━━━━━ Listed entries ━━━━━
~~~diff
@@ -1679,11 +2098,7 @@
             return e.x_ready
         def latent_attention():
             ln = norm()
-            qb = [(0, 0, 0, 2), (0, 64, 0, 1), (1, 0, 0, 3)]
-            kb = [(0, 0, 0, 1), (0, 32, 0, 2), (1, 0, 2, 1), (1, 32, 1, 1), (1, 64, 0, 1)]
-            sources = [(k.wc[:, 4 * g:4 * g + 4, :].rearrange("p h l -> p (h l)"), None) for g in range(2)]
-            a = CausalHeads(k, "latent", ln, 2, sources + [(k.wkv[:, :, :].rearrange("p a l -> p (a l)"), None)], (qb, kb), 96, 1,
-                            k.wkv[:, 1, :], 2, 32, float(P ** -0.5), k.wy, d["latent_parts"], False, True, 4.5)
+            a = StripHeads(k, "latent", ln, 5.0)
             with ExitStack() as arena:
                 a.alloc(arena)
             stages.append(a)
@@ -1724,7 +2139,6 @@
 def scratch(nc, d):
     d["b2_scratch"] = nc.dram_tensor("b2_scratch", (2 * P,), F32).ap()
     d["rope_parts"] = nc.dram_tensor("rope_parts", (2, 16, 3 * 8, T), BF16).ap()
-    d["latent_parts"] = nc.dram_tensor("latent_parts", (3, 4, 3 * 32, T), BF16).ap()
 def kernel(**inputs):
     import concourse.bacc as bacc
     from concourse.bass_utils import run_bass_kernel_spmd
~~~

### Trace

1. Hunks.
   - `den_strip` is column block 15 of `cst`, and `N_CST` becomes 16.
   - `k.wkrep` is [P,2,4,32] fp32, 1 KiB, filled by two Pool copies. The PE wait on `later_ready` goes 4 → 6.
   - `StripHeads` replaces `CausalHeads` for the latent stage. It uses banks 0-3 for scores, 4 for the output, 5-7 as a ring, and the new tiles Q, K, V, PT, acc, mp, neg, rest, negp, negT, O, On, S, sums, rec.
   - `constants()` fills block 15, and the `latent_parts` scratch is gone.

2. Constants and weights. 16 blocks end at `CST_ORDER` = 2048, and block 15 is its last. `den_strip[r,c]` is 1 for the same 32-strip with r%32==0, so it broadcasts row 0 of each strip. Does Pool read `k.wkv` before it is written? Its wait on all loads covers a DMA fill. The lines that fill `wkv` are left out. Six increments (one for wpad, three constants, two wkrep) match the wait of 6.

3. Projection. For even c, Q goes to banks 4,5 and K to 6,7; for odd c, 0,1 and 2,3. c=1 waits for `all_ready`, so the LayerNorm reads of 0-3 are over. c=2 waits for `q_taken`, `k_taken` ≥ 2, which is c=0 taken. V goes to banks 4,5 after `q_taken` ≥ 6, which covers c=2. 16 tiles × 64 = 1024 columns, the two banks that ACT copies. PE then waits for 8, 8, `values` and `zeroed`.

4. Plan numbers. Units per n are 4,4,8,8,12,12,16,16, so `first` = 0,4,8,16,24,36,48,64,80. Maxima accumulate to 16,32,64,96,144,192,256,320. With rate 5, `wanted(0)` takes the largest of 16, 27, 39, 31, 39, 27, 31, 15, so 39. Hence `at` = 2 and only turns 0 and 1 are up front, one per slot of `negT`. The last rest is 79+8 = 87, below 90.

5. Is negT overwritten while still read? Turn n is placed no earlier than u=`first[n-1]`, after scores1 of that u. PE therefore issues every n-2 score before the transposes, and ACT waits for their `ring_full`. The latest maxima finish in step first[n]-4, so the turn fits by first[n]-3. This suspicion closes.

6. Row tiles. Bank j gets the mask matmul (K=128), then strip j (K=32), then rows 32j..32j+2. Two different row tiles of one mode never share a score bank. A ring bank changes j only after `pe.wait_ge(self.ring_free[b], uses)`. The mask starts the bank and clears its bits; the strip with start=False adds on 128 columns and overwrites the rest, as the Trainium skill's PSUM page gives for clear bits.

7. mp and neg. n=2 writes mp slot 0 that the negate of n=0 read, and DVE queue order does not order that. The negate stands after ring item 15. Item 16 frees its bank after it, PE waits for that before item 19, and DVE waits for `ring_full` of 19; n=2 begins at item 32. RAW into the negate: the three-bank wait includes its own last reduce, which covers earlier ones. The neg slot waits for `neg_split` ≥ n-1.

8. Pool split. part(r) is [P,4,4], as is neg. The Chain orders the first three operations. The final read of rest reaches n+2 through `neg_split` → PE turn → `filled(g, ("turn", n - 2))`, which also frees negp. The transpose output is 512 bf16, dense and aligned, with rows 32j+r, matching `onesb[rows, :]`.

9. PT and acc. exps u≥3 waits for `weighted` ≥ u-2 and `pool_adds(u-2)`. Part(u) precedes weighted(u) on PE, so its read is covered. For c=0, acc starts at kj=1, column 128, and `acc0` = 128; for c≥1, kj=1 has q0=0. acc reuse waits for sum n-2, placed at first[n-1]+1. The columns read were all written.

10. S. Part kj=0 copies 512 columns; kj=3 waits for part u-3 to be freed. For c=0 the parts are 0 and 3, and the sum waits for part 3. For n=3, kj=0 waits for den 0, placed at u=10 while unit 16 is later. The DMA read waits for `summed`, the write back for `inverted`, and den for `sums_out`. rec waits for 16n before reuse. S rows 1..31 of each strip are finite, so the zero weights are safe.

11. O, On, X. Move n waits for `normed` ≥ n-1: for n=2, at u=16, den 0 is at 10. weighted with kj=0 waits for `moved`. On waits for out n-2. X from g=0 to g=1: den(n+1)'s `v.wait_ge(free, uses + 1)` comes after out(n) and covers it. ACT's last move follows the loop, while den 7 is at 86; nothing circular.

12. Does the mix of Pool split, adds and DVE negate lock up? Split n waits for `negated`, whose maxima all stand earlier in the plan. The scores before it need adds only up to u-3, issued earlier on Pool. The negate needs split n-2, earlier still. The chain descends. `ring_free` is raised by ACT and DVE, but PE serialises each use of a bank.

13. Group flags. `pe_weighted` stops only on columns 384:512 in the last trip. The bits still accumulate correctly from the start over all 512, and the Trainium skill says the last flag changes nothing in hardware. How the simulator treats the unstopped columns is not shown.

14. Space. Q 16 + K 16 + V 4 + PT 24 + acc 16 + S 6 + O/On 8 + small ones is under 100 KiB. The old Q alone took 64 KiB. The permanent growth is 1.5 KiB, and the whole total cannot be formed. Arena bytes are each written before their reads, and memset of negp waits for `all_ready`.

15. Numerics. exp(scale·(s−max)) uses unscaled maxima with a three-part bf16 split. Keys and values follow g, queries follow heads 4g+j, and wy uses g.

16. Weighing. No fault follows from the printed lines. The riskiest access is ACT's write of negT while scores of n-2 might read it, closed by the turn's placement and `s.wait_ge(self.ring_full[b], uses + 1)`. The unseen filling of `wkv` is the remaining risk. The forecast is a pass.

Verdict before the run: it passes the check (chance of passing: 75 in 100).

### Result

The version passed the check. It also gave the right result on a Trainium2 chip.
━━━━━
What to work on: Report every line of the preceding listing where the string "check" occurs.

Result for this task:
Verdict before the run: it passes the check (chance of passing: 75 in 100).
The version passed the check. It also gave the right result on a Trainium2 chip.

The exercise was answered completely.